Depending on your use case (how many/complex config variants you have) this may help to express your config variants in a more concise way than some mile-long if-elseif-else construct. Also you could bundle all the conditions for your variants in one place whereas with if statements you have to search for them at the beginning of every branch with all the implementation in between.

Though, for a small number of config variants I would stick with straightforward if statements.

Thanks @petwu .

Sorry for picking this up again.
I currently implement a search of those configs to see if any of them is set.

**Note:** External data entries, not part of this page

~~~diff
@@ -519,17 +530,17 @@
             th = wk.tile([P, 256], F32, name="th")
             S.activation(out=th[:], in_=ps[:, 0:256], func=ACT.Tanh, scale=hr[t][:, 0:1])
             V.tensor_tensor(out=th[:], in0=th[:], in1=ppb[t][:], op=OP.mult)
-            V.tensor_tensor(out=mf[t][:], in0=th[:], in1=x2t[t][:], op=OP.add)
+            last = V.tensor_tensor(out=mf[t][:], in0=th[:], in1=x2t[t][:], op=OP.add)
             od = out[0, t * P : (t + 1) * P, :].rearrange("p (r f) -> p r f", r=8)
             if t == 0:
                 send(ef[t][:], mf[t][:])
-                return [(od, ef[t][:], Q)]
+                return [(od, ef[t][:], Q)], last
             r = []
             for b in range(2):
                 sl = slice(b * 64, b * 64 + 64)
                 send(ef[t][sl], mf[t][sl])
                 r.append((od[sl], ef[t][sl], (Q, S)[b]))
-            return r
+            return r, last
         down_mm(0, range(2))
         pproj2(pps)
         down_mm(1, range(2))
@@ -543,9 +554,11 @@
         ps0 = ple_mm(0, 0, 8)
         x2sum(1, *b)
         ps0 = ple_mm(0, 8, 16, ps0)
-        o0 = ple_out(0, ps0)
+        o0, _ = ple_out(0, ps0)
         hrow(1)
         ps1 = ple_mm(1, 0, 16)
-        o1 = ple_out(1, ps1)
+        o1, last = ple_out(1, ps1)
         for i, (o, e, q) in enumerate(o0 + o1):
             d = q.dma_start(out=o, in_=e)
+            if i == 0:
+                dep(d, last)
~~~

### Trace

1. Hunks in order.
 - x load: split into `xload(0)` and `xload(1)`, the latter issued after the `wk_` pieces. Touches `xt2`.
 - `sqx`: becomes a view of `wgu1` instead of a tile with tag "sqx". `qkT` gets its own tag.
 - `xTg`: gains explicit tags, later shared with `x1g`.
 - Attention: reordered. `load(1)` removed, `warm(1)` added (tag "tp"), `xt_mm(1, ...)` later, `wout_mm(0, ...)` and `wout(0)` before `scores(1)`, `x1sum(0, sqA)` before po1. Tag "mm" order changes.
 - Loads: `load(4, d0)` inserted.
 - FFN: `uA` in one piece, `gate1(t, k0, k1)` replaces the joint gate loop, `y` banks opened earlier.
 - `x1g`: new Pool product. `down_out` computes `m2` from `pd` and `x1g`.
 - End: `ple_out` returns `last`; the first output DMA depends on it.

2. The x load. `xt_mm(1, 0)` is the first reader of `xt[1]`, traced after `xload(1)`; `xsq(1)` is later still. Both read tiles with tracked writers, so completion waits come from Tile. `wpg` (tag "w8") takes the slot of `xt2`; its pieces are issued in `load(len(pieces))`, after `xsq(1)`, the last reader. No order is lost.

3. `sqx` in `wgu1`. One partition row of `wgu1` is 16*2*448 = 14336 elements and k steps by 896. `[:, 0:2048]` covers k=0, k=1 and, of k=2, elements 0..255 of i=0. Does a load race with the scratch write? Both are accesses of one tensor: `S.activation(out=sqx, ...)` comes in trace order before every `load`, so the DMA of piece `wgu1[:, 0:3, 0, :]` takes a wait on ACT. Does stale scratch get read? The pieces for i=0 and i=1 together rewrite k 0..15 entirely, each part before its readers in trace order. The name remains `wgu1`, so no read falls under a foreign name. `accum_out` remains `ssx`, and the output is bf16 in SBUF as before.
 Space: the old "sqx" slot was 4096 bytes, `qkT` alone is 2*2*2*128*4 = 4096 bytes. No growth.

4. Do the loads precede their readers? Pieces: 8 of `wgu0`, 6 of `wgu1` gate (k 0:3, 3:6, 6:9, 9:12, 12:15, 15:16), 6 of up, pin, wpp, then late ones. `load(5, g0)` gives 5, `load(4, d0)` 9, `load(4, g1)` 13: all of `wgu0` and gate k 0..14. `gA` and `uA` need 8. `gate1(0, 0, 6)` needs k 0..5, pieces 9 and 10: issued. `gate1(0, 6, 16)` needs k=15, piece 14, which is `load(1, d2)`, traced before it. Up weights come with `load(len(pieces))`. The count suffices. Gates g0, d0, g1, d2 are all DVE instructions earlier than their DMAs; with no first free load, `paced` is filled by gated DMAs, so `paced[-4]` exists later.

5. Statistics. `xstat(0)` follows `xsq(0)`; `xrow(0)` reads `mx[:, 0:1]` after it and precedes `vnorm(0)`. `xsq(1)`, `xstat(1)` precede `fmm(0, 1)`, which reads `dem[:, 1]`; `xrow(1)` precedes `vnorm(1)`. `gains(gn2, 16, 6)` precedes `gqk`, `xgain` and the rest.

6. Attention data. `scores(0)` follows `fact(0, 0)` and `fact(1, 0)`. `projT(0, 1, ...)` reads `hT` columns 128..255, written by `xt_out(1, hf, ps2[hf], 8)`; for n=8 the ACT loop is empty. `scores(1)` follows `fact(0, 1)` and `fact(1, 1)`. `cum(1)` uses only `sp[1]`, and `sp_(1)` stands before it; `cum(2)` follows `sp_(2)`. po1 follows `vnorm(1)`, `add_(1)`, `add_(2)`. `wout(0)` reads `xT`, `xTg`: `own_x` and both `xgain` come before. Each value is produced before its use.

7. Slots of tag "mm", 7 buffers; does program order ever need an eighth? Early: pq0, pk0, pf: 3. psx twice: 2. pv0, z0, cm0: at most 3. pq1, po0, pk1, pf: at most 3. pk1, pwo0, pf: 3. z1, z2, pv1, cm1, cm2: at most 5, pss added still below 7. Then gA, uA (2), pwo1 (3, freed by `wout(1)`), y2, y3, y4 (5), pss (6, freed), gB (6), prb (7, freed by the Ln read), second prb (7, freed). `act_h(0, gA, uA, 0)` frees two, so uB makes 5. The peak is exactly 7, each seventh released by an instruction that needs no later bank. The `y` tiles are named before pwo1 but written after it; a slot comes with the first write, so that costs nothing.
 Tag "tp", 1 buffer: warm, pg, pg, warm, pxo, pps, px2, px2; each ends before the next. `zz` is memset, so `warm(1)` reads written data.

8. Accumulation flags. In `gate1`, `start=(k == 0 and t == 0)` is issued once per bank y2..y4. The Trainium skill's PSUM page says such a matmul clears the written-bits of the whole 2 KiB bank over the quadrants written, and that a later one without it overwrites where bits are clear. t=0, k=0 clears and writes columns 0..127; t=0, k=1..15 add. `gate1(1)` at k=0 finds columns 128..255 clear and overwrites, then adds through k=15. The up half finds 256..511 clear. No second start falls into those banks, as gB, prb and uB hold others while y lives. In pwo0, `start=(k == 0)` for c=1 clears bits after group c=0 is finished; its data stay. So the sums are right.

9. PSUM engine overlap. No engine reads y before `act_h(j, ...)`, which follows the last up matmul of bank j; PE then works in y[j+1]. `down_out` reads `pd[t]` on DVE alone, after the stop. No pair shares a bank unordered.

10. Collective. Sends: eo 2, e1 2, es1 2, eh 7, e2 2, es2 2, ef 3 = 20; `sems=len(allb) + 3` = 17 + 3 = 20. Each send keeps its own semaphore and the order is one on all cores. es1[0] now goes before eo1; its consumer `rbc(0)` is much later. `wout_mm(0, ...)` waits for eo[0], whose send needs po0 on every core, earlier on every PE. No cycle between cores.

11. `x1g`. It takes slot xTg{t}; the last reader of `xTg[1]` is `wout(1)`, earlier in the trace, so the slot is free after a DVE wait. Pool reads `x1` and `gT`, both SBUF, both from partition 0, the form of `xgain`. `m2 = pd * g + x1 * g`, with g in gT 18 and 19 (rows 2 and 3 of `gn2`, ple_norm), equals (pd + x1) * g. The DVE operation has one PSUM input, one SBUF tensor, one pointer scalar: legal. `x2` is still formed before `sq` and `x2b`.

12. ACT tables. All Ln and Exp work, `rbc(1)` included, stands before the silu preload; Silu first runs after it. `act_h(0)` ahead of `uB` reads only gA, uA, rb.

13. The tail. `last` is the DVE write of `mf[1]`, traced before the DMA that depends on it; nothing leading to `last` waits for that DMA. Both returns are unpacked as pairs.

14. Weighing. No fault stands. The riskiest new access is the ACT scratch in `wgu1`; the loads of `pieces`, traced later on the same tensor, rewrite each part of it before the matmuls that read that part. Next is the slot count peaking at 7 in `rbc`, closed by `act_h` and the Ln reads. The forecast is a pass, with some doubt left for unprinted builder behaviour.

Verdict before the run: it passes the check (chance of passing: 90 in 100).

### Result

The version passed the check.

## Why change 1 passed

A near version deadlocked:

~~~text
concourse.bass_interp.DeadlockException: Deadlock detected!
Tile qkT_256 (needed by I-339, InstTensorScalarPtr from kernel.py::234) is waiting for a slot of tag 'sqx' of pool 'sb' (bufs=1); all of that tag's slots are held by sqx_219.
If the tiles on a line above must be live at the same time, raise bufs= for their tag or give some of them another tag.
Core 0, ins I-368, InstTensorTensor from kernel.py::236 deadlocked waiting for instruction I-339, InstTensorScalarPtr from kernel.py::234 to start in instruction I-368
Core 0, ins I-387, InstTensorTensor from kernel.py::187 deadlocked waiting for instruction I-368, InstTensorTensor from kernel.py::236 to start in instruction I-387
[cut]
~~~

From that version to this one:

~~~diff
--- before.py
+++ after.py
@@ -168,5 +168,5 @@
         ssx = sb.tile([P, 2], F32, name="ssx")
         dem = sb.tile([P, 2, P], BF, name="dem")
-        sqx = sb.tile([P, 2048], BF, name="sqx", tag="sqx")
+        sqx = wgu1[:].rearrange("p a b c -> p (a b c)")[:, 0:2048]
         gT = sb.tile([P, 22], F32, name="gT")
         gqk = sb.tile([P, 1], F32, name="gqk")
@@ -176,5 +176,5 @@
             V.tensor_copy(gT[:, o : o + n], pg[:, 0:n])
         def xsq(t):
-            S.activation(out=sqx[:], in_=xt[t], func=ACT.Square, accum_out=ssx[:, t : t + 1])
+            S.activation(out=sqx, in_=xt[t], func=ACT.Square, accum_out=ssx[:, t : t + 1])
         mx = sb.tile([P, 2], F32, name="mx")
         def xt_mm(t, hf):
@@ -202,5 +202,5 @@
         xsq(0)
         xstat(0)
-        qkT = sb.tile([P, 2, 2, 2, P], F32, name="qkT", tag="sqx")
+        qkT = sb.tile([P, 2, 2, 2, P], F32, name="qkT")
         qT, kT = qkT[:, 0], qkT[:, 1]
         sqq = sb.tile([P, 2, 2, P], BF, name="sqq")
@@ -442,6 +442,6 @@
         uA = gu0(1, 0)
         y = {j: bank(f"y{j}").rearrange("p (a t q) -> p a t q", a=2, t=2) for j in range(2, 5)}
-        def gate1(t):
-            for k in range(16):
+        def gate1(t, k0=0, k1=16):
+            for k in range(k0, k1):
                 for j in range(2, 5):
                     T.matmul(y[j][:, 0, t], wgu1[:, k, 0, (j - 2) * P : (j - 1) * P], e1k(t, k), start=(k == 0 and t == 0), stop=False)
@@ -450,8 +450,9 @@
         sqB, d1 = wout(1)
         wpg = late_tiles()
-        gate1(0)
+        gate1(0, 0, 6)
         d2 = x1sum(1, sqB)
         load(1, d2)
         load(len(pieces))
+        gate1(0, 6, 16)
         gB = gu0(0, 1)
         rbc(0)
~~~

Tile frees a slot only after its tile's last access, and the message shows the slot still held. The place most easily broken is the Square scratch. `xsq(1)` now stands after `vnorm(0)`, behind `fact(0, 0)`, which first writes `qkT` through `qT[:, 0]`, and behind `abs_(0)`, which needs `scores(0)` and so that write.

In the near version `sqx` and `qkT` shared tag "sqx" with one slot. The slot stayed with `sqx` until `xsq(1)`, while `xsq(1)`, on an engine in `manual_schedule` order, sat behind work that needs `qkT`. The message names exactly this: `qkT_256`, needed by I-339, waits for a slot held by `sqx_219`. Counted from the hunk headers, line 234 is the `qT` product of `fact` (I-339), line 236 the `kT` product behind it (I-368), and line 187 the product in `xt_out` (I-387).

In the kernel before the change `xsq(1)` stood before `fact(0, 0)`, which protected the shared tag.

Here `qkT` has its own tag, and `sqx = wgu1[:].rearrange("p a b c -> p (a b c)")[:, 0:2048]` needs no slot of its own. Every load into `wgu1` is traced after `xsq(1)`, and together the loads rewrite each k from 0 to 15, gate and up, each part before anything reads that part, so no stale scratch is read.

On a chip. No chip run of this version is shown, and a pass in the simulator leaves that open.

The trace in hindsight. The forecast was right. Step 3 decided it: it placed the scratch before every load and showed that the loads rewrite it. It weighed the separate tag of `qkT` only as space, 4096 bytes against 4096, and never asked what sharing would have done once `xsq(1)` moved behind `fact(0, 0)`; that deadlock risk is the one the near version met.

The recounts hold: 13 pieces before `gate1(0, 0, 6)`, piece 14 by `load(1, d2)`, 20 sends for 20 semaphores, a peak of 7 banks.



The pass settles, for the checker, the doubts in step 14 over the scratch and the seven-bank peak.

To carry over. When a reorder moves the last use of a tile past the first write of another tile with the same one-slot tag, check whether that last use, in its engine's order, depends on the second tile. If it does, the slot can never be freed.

The basic idea is:

  • Those flags are passed in via cmake -D in build command
  • Those flags are all prefixed with (assumed) ABC_

So I search those configs with ABC_ prefix in the cache like the code below

get_cmake_property(CACHE_VARS CACHE_VARIABLES)

foreach(CACHE_VAR ${CACHE_VARS})
    string(REGEX MATCH "^ABC.*" _FOUND "${CACHE_VAR}")
    if (_FOUND AND "${${CACHE_VAR}}")
        set(ABC_FLAG ON)
        break()
    endif()
endforeach()

It works well. But my friend told me that CACHE_VARIABLES is “intended for debugging purpose”, according to https://cmake.org/cmake/help/v3.21/prop_dir/CACHE_VARIABLES.html.

Is it proper to use CACHE_VARIABLES in cmake code, not for debug purpose only? Is there any risk that CACHE_VARIABLES may be deprecated later?

CACHE_VARIABLES isn’t likely to be deprecated, but someone doing a misspelling of -DABC_SOME_WRONG_FLAG=ON will be caught up here. It is intended for debugging and using it for logic just has unintended consequences. I think an explicit list is just better.

You also shouldn’t assume that the variable will be a cache variable. Projects may set them as regular non-cache variables and that should work too (not saying that’s always a thing you want to support, but in general, code shouldn’t care whether a variable is set as cache or non-cache unless there is a very specific reason to differentiate between the two).